Weibull Distributions

About Weibull Distribution Models

The Weibull distribution is widely used in reliability and life (failure rate) data analysis. The toolbox provides the two-parameter Weibull distribution

$y = a b x^{b - 1} e^{- a x^{b}}$

whereais the scale parameter andbis the shape parameter.

Note that there are other Weibull distributions, but you must create a custom equation to use these distributions:

A three-parameter Weibull distribution withxreplaced byx – cwherecis the location parameter
A one-parameter Weibull distribution where the shape parameter is fixed and only the scale parameter is fitted.

曲线拟合工具箱™不符合威布尔probability distributions to a sample of data. Instead, it fits curves to response and predictor data such that the curve has the same shape as a Weibull distribution.

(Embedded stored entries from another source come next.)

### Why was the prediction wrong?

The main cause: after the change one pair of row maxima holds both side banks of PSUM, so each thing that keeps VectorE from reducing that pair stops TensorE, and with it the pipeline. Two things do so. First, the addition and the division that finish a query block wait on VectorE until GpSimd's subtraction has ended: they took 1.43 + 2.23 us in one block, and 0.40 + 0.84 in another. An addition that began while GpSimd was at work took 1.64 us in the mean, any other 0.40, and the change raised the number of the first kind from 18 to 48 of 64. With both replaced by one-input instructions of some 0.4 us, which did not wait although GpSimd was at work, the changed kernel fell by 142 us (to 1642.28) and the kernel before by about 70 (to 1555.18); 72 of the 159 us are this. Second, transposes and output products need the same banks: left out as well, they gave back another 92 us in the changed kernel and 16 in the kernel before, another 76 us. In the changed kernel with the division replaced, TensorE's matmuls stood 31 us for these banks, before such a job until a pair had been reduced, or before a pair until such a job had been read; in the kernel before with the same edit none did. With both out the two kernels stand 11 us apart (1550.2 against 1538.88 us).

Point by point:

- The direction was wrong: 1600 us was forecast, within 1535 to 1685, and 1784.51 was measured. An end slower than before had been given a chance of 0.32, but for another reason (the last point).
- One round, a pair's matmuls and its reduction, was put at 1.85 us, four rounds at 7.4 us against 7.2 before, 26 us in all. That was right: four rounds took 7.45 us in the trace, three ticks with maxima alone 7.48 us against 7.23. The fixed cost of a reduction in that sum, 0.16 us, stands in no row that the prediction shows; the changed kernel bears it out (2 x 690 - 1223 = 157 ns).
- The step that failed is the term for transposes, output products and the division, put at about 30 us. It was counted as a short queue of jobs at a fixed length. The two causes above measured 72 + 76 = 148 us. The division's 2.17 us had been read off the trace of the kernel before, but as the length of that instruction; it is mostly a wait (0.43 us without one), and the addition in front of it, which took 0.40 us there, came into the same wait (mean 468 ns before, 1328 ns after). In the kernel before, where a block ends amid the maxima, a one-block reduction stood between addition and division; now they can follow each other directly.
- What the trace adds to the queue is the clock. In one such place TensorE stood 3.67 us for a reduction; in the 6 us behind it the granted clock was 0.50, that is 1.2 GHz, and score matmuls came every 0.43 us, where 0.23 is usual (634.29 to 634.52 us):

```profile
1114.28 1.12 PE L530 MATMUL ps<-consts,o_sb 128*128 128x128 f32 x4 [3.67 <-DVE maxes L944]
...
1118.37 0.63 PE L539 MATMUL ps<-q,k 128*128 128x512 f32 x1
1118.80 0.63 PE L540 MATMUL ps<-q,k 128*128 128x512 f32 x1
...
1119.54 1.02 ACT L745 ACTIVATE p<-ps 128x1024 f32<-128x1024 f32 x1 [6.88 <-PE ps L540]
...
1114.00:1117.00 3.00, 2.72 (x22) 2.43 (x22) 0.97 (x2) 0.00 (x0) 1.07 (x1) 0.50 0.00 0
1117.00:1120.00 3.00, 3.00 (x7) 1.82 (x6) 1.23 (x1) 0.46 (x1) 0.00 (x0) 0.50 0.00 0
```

Fit Weibull Models Interactively

Open the Curve Fitter app by enteringcurveFitterat the MATLAB^®command line. Alternatively, on theAppstab, in theMath, Statistics and Optimizationgroup, clickCurve Fitter.
In the Curve Fitter app, select curve data. On theCurve Fittertab, in theDatasection, clickSelect Data. In theSelect Fitting Datadialog box, selectX DataandY Data, or justY Dataagainst an index.
Click the arrow in theFit Typesection to open the gallery, and clickWeibullin theRegression Modelsgroup.

Fit Options pane for Weibull fit

There are no fit settings to configure in theFit Optionspane.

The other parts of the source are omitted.